■ **Your task**: Please transcribe the listing below with every word intact.

***** Records shown

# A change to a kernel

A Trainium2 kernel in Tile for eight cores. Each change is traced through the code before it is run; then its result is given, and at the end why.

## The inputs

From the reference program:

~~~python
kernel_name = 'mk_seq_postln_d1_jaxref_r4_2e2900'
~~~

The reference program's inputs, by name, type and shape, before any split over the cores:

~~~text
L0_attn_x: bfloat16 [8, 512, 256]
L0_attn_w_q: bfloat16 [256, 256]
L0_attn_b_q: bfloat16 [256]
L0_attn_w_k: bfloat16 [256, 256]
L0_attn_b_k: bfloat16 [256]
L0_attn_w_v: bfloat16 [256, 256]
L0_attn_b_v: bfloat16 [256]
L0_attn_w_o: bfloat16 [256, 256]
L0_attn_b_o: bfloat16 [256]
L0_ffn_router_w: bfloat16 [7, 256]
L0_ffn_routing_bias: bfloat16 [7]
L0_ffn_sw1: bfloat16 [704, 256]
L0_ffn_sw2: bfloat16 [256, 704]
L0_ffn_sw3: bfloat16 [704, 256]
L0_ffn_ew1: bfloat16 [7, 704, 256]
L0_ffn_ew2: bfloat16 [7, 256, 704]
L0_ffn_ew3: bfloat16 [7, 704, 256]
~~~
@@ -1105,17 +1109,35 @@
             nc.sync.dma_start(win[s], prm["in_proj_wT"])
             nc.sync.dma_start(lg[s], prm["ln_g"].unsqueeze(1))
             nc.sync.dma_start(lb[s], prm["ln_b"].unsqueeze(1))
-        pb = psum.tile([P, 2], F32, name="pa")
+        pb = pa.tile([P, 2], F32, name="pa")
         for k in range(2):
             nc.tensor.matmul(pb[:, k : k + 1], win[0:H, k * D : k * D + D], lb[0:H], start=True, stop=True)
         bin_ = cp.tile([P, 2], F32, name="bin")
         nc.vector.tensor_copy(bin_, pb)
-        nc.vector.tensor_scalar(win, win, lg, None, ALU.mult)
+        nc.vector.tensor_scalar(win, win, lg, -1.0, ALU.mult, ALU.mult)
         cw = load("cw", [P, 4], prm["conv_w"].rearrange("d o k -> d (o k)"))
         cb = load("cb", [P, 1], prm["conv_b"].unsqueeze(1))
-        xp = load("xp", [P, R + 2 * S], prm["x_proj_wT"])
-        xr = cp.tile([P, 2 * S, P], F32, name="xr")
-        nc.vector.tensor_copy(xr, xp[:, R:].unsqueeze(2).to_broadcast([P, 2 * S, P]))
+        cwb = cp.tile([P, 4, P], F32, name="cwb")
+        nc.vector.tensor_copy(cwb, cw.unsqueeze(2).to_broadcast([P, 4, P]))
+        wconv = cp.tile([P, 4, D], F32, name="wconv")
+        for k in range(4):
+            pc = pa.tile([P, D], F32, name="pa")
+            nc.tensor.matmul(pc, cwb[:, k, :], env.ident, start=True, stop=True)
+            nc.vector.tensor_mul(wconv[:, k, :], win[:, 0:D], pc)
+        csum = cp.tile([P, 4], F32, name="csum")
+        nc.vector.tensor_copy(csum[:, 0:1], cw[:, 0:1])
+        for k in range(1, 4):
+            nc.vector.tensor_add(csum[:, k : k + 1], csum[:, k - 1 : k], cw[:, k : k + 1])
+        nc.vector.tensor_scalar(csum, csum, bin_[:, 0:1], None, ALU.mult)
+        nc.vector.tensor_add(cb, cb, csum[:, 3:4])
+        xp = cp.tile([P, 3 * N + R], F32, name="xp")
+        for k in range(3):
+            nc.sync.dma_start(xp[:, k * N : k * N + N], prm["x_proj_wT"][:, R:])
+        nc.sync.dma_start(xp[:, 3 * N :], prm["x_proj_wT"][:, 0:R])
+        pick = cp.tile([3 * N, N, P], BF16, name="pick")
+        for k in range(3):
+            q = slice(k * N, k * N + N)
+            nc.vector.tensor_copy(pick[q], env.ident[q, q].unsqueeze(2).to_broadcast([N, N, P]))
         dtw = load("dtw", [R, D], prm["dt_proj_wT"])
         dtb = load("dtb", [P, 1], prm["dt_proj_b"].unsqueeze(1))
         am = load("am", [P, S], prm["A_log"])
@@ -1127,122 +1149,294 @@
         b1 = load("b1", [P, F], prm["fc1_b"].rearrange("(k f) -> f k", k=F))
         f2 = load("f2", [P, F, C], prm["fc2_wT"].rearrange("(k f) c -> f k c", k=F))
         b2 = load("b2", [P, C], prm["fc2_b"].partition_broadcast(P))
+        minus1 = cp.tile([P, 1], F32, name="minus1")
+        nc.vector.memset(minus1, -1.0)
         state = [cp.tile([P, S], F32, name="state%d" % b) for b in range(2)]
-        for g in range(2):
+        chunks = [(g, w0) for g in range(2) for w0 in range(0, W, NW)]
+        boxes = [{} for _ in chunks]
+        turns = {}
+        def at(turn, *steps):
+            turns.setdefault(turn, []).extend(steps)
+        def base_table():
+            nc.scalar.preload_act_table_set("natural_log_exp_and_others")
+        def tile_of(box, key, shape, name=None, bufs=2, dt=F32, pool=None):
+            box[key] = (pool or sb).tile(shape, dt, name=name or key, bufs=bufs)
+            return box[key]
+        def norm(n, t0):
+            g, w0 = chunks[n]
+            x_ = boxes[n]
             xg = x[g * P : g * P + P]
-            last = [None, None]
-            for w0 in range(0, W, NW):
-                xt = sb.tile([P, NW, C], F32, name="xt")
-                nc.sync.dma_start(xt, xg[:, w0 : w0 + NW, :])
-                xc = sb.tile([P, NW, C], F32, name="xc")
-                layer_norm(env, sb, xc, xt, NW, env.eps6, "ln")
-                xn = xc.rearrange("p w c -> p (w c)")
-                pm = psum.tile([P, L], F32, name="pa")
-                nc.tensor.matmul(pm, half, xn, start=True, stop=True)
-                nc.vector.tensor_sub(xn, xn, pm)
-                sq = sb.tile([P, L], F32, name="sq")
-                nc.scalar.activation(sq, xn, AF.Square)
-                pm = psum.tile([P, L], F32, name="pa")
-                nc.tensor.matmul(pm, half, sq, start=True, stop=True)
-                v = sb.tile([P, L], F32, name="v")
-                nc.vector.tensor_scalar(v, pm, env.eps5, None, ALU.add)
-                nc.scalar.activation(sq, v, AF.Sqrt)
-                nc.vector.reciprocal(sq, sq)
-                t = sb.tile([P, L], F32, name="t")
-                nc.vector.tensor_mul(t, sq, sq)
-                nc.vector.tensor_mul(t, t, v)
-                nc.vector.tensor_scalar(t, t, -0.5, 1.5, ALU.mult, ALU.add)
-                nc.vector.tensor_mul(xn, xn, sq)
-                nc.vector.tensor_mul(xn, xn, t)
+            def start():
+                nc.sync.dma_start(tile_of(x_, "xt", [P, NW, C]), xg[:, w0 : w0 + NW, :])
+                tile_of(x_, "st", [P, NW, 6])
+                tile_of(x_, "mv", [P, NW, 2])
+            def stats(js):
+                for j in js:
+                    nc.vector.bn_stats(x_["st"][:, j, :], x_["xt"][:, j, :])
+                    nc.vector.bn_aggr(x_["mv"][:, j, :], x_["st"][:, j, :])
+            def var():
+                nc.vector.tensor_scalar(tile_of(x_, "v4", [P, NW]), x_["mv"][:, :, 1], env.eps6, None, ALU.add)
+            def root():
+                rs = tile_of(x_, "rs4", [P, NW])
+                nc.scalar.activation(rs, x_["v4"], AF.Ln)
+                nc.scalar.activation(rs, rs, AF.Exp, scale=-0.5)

**********

■ **Response to the task**:
# A change to a kernel

A Trainium2 kernel in Tile for eight cores. Each change is traced through the code before it is run; then its result is given, and at the end why.

## The inputs

From the reference program:

~~~python
kernel_name = 'mk_seq_postln_d1_jaxref_r4_2e2900'
~~~

The reference program's inputs, by name, type and shape, before any split over the cores:

~~~text
L0_attn_x: bfloat16 [8, 512, 256]
L0_attn_w_q: bfloat16 [256, 256]
L0_attn_b_q: bfloat16 [256]
L0_attn_w_k: bfloat16 [256, 256]
L0_attn_b_k: bfloat16 [256]
L0_attn_w_v: bfloat16 [256, 256]
L0_attn_b_v: bfloat16 [256]
L0_attn_w_o: bfloat16 [256, 256]
L0_attn_b_o: bfloat16 [256]
L0_ffn_router_w: bfloat16 [7, 256]
L0_ffn_routing_bias: bfloat16 [7]
L0_ffn_sw1: bfloat16 [704, 256]
L0_ffn_sw2: bfloat16 [256, 704]
L0_ffn_sw3: bfloat16 [704, 256]
L0_ffn_ew1: bfloat16 [7, 704, 256]
L0_ffn_ew2: bfloat16 [7, 256, 704]
L0_ffn_ew3: bfloat16 [7, 704, 256]
~~~
@@ -1105,17 +1109,35 @@
             nc.sync.dma_start(win[s], prm["in_proj_wT"])
             nc.sync.dma_start(lg[s], prm["ln_g"].unsqueeze(1))
             nc.sync.dma_start(lb[s], prm["ln_b"].unsqueeze(1))
-        pb = psum.tile([P, 2], F32, name="pa")
+        pb = pa.tile([P, 2], F32, name="pa")
         for k in range(2):
             nc.tensor.matmul(pb[:, k : k + 1], win[0:H, k * D : k * D + D], lb[0:H], start=True, stop=True)
         bin_ = cp.tile([P, 2], F32, name="bin")
         nc.vector.tensor_copy(bin_, pb)
-        nc.vector.tensor_scalar(win, win, lg, None, ALU.mult)
+        nc.vector.tensor_scalar(win, win, lg, -1.0, ALU.mult, ALU.mult)
         cw = load("cw", [P, 4], prm["conv_w"].rearrange("d o k -> d (o k)"))
         cb = load("cb", [P, 1], prm["conv_b"].unsqueeze(1))
-        xp = load("xp", [P, R + 2 * S], prm["x_proj_wT"])
-        xr = cp.tile([P, 2 * S, P], F32, name="xr")
-        nc.vector.tensor_copy(xr, xp[:, R:].unsqueeze(2).to_broadcast([P, 2 * S, P]))
+        cwb = cp.tile([P, 4, P], F32, name="cwb")
+        nc.vector.tensor_copy(cwb, cw.unsqueeze(2).to_broadcast([P, 4, P]))
+        wconv = cp.tile([P, 4, D], F32, name="wconv")
+        for k in range(4):
+            pc = pa.tile([P, D], F32, name="pa")
+            nc.tensor.matmul(pc, cwb[:, k, :], env.ident, start=True, stop=True)
+            nc.vector.tensor_mul(wconv[:, k, :], win[:, 0:D], pc)
+        csum = cp.tile([P, 4], F32, name="csum")
+        nc.vector.tensor_copy(csum[:, 0:1], cw[:, 0:1])
+        for k in range(1, 4):
+            nc.vector.tensor_add(csum[:, k : k + 1], csum[:, k - 1 : k], cw[:, k : k + 1])
+        nc.vector.tensor_scalar(csum, csum, bin_[:, 0:1], None, ALU.mult)
+        nc.vector.tensor_add(cb, cb, csum[:, 3:4])
+        xp = cp.tile([P, 3 * N + R], F32, name="xp")
+        for k in range(3):
+            nc.sync.dma_start(xp[:, k * N : k * N + N], prm["x_proj_wT"][:, R:])
+        nc.sync.dma_start(xp[:, 3 * N :], prm["x_proj_wT"][:, 0:R])
+        pick = cp.tile([3 * N, N, P], BF16, name="pick")
+        for k in range(3):
+            q = slice(k * N, k * N + N)
+            nc.vector.tensor_copy(pick[q], env.ident[q, q].unsqueeze(2).to_broadcast([N, N, P]))
         dtw = load("dtw", [R, D], prm["dt_proj_wT"])
         dtb = load("dtb", [P, 1], prm["dt_proj_b"].unsqueeze(1))
         am = load("am", [P, S], prm["A_log"])
@@ -1127,122 +1149,294 @@
         b1 = load("b1", [P, F], prm["fc1_b"].rearrange("(k f) -> f k", k=F))
         f2 = load("f2", [P, F, C], prm["fc2_wT"].rearrange("(k f) c -> f k c", k=F))
         b2 = load("b2", [P, C], prm["fc2_b"].partition_broadcast(P))
+        minus1 = cp.tile([P, 1], F32, name="minus1")
+        nc.vector.memset(minus1, -1.0)
         state = [cp.tile([P, S], F32, name="state%d" % b) for b in range(2)]
-        for g in range(2):
+        chunks = [(g, w0) for g in range(2) for w0 in range(0, W, NW)]
+        boxes = [{} for _ in chunks]
+        turns = {}
+        def at(turn, *steps):
+            turns.setdefault(turn, []).extend(steps)
+        def base_table():
+            nc.scalar.preload_act_table_set("natural_log_exp_and_others")
+        def tile_of(box, key, shape, name=None, bufs=2, dt=F32, pool=None):
+            box[key] = (pool or sb).tile(shape, dt, name=name or key, bufs=bufs)
+            return box[key]
+        def norm(n, t0):
+            g, w0 = chunks[n]
+            x_ = boxes[n]
             xg = x[g * P : g * P + P]
-            last = [None, None]
-            for w0 in range(0, W, NW):
-                xt = sb.tile([P, NW, C], F32, name="xt")
-                nc.sync.dma_start(xt, xg[:, w0 : w0 + NW, :])
-                xc = sb.tile([P, NW, C], F32, name="xc")
-                layer_norm(env, sb, xc, xt, NW, env.eps6, "ln")
-                xn = xc.rearrange("p w c -> p (w c)")
-                pm = psum.tile([P, L], F32, name="pa")
-                nc.tensor.matmul(pm, half, xn, start=True, stop=True)
-                nc.vector.tensor_sub(xn, xn, pm)
-                sq = sb.tile([P, L], F32, name="sq")
-                nc.scalar.activation(sq, xn, AF.Square)
-                pm = psum.tile([P, L], F32, name="pa")
-                nc.tensor.matmul(pm, half, sq, start=True, stop=True)
-                v = sb.tile([P, L], F32, name="v")
-                nc.vector.tensor_scalar(v, pm, env.eps5, None, ALU.add)
-                nc.scalar.activation(sq, v, AF.Sqrt)
-                nc.vector.reciprocal(sq, sq)
-                t = sb.tile([P, L], F32, name="t")
-                nc.vector.tensor_mul(t, sq, sq)
-                nc.vector.tensor_mul(t, t, v)
-                nc.vector.tensor_scalar(t, t, -0.5, 1.5, ALU.mult, ALU.add)
-                nc.vector.tensor_mul(xn, xn, sq)
-                nc.vector.tensor_mul(xn, xn, t)
+            def start():
+                nc.sync.dma_start(tile_of(x_, "xt", [P, NW, C]), xg[:, w0 : w0 + NW, :])
+                tile_of(x_, "st", [P, NW, 6])
+                tile_of(x_, "mv", [P, NW, 2])
+            def stats(js):
+                for j in js:
+                    nc.vector.bn_stats(x_["st"][:, j, :], x_["xt"][:, j, :])
+                    nc.vector.bn_aggr(x_["mv"][:, j, :], x_["st"][:, j, :])
+            def var():
+                nc.vector.tensor_scalar(tile_of(x_, "v4", [P, NW]), x_["mv"][:, :, 1], env.eps6, None, ALU.add)
+            def root():
+                rs = tile_of(x_, "rs4", [P, NW])
+                nc.scalar.activation(rs, x_["v4"], AF.Ln)
+                nc.scalar.activation(rs, rs, AF.Exp, scale=-0.5)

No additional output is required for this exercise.